Uma grande variedade de enzimas peroxidase catalíticas, como MPO, HRP e lignina peroxidase (LiP), estão presentes no corpo ou no ambiente. Vários estudos investigaram os efeitos de enzimas como HRP e hMPO na degradação de nanotubos de carbono de paredes simples e múltiplas. Um estudo recente demonstrou a degradação do óxido de grafeno na presença de HRP. Esses estudos indicam que a degradação enzimática depende da funcionalização da superfície dos nanomateriais de carbono e requer etapas de pré-tratamento, que incluem exposição a ácidos fortes e oxidantes antes da degradação enzimática. Além disso, foi relatado que esse processo de degradação é eficaz após a exposição contínua de nanomateriais de carbono a enzimas e H2O2. Assim, as enzimas peroxidases certamente poderiam acelerar a degradação do grafeno na presença de H2O2

No entanto, essas enzimas são encontradas principalmente na proximidade de certas células animais (MPO é secretada por células inflamatórias – neutrófilos), células vegetais (HRP está presente na raiz da planta de rabanete) ou fungos (LiP é encontrado em fungos como como Phanerochaete chrysosporium). O H2O2, por outro lado, não está restrito a esses bioorganismos, mas é onipresente nas células eucarióticas e nos recursos naturais (água doce e do mar). Nossos resultados sugerem fortemente que o mecanismo alternativo de degradação na presença de H2O2 em concentrações fisiologicamente e ambientalmente relevantes (1–10 000 × 10−6 M) pode iniciar e degradar grafeno puro de uma e múltiplas camadas. 
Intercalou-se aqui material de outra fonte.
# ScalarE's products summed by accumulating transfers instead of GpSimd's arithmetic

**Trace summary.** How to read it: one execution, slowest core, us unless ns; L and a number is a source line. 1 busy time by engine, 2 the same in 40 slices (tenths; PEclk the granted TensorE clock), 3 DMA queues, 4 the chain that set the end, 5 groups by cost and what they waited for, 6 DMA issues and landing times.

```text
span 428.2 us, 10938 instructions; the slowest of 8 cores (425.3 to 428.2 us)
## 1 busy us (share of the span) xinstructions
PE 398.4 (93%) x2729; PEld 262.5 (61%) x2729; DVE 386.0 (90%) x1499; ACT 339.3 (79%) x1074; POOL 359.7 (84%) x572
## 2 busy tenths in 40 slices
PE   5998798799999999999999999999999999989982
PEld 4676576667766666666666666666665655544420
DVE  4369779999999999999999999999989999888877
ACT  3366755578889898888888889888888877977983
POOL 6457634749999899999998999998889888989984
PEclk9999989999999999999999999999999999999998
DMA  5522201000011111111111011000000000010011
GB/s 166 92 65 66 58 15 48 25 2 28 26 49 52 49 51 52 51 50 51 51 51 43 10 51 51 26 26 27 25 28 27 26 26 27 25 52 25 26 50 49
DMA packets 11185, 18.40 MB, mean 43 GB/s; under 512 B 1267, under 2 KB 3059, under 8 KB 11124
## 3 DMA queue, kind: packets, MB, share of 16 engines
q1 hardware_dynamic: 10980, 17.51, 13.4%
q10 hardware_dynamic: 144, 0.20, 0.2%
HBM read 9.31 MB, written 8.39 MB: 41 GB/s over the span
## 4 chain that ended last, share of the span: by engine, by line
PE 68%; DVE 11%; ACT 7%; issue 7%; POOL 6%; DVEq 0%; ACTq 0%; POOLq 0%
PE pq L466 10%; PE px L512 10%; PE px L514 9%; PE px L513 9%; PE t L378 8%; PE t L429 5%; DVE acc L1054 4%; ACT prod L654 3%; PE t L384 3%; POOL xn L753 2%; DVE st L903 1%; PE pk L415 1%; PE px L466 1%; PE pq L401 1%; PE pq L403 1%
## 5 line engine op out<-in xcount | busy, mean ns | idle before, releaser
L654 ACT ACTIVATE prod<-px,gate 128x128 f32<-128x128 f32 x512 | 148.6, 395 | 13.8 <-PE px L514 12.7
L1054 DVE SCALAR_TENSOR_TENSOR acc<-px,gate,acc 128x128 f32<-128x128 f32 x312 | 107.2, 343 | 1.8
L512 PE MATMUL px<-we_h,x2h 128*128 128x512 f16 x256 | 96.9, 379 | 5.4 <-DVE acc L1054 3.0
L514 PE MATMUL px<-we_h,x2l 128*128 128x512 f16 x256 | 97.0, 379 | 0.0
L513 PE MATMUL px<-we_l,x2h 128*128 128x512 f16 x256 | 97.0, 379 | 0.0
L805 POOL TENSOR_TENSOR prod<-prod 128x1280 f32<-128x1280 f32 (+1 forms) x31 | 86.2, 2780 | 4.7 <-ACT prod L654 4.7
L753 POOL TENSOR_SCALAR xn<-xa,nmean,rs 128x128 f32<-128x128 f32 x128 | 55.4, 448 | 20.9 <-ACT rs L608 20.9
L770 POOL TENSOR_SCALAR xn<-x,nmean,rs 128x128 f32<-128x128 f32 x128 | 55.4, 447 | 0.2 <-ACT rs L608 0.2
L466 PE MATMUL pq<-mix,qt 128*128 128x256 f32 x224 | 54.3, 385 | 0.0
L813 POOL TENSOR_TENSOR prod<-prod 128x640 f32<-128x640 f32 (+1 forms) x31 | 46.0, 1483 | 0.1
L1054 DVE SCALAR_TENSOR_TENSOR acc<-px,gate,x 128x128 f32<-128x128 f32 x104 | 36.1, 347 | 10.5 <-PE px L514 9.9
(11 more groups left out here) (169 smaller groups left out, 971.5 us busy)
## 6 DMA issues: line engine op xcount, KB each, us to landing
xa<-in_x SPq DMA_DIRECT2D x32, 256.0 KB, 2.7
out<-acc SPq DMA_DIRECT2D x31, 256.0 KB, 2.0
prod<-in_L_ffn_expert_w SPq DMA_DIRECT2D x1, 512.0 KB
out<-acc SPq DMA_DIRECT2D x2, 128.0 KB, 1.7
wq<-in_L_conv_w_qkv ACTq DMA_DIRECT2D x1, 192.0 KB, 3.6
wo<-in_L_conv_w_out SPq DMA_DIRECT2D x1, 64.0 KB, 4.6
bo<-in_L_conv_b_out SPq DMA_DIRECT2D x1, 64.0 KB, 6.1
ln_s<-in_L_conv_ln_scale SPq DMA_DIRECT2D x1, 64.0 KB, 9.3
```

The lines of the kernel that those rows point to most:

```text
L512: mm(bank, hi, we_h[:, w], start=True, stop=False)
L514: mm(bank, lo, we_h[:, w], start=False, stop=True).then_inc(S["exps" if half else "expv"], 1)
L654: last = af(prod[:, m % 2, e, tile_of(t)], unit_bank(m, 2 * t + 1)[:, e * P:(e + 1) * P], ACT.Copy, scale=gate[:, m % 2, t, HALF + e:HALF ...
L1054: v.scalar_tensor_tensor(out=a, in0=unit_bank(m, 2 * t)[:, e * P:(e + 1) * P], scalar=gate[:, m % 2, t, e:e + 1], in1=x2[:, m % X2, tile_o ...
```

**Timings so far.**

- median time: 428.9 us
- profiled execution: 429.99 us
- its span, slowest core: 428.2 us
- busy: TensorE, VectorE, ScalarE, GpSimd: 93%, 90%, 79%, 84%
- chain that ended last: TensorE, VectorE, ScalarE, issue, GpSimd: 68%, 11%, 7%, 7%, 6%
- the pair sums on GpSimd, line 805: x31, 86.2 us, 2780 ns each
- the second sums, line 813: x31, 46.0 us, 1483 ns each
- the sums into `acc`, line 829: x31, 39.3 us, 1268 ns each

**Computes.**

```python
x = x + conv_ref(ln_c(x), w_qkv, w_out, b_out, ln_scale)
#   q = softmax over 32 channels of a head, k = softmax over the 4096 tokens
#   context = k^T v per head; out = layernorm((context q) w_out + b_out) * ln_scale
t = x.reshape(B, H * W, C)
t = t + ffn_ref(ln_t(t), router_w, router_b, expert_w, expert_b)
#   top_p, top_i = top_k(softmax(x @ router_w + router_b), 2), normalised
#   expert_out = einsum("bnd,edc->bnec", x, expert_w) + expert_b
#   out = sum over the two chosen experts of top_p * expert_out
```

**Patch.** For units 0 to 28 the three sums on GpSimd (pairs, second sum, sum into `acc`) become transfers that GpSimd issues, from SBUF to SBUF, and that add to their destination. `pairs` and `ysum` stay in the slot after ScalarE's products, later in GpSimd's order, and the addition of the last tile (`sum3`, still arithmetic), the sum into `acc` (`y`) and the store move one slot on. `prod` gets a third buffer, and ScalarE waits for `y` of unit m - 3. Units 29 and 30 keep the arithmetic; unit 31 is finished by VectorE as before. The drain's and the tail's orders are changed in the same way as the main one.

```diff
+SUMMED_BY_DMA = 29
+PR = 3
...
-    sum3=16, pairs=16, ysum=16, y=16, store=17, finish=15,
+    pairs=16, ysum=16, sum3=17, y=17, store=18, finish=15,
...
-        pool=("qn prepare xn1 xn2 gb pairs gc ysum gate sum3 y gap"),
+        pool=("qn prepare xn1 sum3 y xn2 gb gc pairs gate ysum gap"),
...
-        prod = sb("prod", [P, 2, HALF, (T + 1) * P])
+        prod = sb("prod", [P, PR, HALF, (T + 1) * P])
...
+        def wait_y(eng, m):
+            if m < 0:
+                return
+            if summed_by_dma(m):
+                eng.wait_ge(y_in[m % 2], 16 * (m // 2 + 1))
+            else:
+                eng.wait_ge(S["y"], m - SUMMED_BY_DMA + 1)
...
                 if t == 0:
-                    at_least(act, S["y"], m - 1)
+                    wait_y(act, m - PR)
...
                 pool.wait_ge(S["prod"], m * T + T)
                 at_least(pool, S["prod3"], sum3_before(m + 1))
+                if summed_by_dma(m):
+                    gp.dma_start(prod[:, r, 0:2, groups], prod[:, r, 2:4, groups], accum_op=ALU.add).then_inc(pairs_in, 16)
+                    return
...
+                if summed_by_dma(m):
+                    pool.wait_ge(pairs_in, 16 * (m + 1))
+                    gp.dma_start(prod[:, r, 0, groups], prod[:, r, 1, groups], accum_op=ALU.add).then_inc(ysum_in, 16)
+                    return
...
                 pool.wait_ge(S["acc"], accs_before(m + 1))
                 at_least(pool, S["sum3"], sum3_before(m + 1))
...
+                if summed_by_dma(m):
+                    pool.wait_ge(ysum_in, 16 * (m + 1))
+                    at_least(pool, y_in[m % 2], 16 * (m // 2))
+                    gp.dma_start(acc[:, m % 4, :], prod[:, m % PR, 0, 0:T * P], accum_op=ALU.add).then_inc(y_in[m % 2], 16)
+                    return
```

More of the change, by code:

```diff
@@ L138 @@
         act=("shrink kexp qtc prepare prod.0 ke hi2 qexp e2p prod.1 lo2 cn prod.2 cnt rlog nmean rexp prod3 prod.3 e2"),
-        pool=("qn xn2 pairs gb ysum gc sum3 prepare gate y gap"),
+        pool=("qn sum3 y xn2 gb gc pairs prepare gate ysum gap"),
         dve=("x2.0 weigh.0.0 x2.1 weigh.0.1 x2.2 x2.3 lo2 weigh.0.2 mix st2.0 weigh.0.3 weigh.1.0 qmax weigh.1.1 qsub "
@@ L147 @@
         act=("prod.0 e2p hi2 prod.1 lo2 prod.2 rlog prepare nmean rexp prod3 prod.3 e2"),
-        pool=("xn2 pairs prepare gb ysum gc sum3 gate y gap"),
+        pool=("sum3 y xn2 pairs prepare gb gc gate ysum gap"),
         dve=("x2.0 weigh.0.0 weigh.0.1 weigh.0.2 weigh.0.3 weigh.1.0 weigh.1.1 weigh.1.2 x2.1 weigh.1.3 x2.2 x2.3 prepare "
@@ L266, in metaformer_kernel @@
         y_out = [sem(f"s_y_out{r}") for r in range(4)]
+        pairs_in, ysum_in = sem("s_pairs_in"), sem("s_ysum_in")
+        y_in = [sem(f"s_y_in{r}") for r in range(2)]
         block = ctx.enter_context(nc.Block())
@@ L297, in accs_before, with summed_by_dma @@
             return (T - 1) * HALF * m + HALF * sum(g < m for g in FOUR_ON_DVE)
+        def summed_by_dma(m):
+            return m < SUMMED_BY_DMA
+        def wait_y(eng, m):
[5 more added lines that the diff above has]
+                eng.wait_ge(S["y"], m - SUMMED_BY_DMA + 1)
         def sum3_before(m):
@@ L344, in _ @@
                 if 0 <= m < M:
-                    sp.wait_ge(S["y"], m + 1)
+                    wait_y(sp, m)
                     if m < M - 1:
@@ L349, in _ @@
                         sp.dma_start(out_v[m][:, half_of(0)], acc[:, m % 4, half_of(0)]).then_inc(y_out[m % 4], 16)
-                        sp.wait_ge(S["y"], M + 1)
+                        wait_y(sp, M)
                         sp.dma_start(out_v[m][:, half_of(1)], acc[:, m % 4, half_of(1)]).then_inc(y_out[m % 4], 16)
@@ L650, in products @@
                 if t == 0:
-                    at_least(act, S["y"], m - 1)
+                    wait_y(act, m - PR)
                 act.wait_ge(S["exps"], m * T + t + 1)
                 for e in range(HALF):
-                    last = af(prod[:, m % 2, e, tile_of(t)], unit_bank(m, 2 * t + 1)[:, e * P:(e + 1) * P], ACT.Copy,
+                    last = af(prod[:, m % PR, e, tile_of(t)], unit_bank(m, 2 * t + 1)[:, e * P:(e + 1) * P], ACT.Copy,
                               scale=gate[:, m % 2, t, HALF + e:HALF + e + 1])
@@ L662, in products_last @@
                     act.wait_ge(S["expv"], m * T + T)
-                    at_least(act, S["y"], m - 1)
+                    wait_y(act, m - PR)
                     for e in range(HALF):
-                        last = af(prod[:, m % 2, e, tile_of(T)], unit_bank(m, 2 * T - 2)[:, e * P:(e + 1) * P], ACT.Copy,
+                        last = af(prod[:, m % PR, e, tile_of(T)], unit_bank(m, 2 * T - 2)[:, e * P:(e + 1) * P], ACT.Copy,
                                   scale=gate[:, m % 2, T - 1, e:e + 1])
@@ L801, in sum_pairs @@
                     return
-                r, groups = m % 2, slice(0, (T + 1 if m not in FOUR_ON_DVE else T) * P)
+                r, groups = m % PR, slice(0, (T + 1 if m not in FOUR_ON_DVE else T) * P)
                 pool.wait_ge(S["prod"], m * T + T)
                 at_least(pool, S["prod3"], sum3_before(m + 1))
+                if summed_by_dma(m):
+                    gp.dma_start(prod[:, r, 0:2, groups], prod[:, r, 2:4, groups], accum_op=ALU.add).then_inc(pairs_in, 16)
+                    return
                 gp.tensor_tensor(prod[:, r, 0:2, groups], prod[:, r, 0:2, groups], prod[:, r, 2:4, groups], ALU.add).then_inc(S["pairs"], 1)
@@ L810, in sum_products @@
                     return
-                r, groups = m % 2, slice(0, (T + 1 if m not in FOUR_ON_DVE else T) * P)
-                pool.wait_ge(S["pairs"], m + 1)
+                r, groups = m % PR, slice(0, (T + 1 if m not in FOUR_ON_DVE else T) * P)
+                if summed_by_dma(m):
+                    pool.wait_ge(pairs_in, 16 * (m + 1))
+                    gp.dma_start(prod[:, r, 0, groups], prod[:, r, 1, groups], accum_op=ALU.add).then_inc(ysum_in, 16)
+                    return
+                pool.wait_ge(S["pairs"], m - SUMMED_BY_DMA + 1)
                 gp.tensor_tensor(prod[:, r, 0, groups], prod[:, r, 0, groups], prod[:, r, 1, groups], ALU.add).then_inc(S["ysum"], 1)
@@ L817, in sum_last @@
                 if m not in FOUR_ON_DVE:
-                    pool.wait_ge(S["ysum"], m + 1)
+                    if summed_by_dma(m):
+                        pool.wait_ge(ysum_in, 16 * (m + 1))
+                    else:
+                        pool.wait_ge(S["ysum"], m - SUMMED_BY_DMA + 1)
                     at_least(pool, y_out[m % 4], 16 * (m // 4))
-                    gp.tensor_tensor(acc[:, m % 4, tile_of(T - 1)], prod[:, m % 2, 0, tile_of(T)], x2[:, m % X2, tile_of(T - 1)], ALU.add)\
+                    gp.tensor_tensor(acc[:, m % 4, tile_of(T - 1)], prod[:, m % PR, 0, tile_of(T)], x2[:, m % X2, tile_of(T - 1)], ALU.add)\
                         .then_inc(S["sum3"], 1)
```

As limitações do estudo acima são: enquanto as concentrações de H2O2 mimetizam aquelas encontradas em condições fisiológicas e ambientais, as condições experimentais controladas permitem que todo o H2O2 disponível interaja com o grafeno; outros processos redox concorrentes em sistemas biológicos ou ambientes que requerem H2O2 estavam ausentes. A presença desses processos concorrentes prejudicará a taxa de degradação. Os estudos foram realizados em folhas multicamadas de grafeno puro. Assim, este estudo fornece apenas informações sobre o efeito de degradação da superfície do H2O2. A degradação em massa na quantidade macroscópica de agregados de grafeno na presença de H2O2 ainda precisa ser determinada.